A Lava-Jato fluminense já havia descoberto desvios de R$ 300 milhões, mas ele insistiu na tática da negação. “Não sou corrupto e não negociei propina”, disse, dois dias depois. Quando o juiz perguntou se estaria diante de um grande complô, Cabral arriscou um gracejo: “Não sei, doutor. Mas eu não matei Odete Roitman”.
Preso em novembro de 2016, o ex-governador só começaria a confessar seus crimes em fevereiro de 2019. Hoje ele acumula 12 condenações, cujas penas somam 267 anos de cadeia. Com essa folha corrida, conseguiu driblar o Ministério Público e fechar um acordo de delação com a Polícia Federal.
A negociação parece estranha porque Cabral era o chefe da quadrilha que saqueou o Rio e prometeu devolver dinheiro que já foi apreendido. Além disso, os procuradores entendem que o emedebista teria pouco a revelar.

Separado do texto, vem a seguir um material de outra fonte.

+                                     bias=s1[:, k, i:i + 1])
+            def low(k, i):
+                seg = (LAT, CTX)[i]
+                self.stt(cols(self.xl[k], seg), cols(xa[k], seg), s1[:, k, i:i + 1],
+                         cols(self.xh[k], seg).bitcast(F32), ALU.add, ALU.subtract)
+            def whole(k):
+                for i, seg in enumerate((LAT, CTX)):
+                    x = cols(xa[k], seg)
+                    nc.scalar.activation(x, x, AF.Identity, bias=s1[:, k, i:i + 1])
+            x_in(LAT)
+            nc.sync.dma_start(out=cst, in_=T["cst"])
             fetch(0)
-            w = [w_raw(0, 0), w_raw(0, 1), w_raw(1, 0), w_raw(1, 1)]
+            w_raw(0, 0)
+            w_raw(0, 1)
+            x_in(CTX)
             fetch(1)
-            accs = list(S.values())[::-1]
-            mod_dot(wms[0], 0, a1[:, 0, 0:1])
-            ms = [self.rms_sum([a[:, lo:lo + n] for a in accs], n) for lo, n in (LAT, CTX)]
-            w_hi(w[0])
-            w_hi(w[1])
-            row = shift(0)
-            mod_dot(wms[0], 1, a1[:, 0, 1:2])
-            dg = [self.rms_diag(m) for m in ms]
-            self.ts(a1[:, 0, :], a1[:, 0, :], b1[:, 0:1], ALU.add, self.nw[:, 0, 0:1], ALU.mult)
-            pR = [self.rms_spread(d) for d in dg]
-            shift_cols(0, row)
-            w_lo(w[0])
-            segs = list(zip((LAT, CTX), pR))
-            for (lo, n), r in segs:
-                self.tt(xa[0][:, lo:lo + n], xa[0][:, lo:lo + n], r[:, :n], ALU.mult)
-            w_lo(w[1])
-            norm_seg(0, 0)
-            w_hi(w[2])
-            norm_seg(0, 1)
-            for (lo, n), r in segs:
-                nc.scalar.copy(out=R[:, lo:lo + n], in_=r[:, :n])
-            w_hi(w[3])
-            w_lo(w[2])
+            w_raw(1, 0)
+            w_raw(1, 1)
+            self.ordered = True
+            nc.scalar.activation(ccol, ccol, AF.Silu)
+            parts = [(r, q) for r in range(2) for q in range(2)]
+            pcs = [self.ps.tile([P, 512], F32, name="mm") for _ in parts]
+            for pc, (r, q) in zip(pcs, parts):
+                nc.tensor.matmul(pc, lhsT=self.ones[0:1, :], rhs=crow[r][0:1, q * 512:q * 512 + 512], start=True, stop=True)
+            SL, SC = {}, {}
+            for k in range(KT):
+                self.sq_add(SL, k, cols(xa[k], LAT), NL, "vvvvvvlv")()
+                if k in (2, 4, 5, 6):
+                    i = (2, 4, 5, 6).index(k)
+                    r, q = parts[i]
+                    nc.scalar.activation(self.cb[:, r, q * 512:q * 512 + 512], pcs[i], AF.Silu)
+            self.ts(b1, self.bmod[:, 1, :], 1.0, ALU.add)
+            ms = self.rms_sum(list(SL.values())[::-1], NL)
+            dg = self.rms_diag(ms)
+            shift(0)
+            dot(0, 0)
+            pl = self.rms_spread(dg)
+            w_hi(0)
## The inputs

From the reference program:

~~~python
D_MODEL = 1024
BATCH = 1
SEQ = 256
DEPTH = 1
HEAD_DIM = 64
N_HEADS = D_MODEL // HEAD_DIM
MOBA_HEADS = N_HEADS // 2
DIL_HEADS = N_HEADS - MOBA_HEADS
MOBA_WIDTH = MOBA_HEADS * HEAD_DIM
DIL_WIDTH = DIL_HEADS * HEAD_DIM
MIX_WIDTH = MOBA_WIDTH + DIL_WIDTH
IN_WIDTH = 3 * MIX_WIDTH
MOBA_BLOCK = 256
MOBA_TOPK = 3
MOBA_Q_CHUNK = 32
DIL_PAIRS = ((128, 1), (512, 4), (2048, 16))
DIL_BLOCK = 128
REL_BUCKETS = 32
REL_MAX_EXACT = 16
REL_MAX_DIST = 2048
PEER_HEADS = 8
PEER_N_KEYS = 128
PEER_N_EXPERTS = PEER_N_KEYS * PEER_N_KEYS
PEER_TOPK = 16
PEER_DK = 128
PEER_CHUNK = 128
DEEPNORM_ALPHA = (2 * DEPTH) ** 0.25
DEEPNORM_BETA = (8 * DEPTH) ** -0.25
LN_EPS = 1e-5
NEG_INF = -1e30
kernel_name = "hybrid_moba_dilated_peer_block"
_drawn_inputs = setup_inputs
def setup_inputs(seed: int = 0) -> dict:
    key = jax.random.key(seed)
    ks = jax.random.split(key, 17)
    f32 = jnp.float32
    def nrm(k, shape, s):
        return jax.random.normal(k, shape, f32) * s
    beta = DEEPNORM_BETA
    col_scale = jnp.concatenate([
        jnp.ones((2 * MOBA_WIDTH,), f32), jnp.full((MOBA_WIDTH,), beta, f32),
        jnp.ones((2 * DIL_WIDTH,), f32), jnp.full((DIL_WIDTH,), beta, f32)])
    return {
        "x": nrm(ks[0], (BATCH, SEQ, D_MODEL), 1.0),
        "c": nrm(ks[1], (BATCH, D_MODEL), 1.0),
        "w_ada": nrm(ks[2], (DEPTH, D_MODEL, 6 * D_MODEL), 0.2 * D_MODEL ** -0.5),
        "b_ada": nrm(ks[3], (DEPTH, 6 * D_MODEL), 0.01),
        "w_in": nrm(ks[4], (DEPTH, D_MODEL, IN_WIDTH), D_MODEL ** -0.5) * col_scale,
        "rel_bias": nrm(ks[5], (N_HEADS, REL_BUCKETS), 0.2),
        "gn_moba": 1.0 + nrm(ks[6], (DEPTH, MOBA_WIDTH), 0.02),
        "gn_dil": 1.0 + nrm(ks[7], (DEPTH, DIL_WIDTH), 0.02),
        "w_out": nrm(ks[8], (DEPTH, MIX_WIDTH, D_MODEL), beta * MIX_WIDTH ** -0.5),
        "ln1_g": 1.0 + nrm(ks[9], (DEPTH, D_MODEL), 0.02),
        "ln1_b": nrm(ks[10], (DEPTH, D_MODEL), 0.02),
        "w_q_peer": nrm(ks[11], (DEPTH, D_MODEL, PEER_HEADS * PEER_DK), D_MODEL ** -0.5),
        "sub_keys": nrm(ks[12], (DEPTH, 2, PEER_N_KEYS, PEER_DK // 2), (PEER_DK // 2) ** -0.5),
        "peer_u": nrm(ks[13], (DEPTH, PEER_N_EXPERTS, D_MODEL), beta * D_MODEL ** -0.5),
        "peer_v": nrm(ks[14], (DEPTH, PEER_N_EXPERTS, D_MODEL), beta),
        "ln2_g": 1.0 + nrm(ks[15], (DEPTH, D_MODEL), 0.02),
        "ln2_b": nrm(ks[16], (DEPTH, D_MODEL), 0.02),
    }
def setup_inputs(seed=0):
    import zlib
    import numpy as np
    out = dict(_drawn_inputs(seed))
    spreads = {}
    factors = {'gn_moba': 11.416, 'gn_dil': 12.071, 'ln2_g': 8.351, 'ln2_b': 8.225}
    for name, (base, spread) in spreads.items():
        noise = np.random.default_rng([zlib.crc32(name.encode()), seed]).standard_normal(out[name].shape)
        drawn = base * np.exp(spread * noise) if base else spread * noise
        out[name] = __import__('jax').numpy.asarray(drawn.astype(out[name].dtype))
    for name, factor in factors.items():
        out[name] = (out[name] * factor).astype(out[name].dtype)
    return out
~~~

Suas gatunagens já são bem conhecidas, da distribuição de mesadas à compra de joias para a primeira-dama.
O ex-governador encarnou o corrupto de almanaque, que usa a política para pilhar os cofres públicos e levar uma vida de alto luxo. Mandá-lo para casa depois de três anos soaria como vitória da impunidade. A Lava-Jato já assinou acordos duvidosos, como os que beneficiaram Delcídio do Amaral e Joesley Batista. Livrar o emedebista em troca de migalhas pode desmoralizar de vez as delações.
Cabral tem uma chance: revelar segredos da cúpula do Judiciário. Ele influiu na nomeação de ao menos quatro ministros do STJ e um do STF. Ainda não está claro se tem provas concretas contra os figurões.
No ano passado, o Supremo autorizou a polícia a negociar delações à revelia dos procuradores. Agora o tribunal está diante de um dilema que ele mesmo criou. Se confirmar o acordo, será acusado de salvar um ladravaz. Se rejeitá-lo, pode passar a impressão de que protegeu colegas de toga.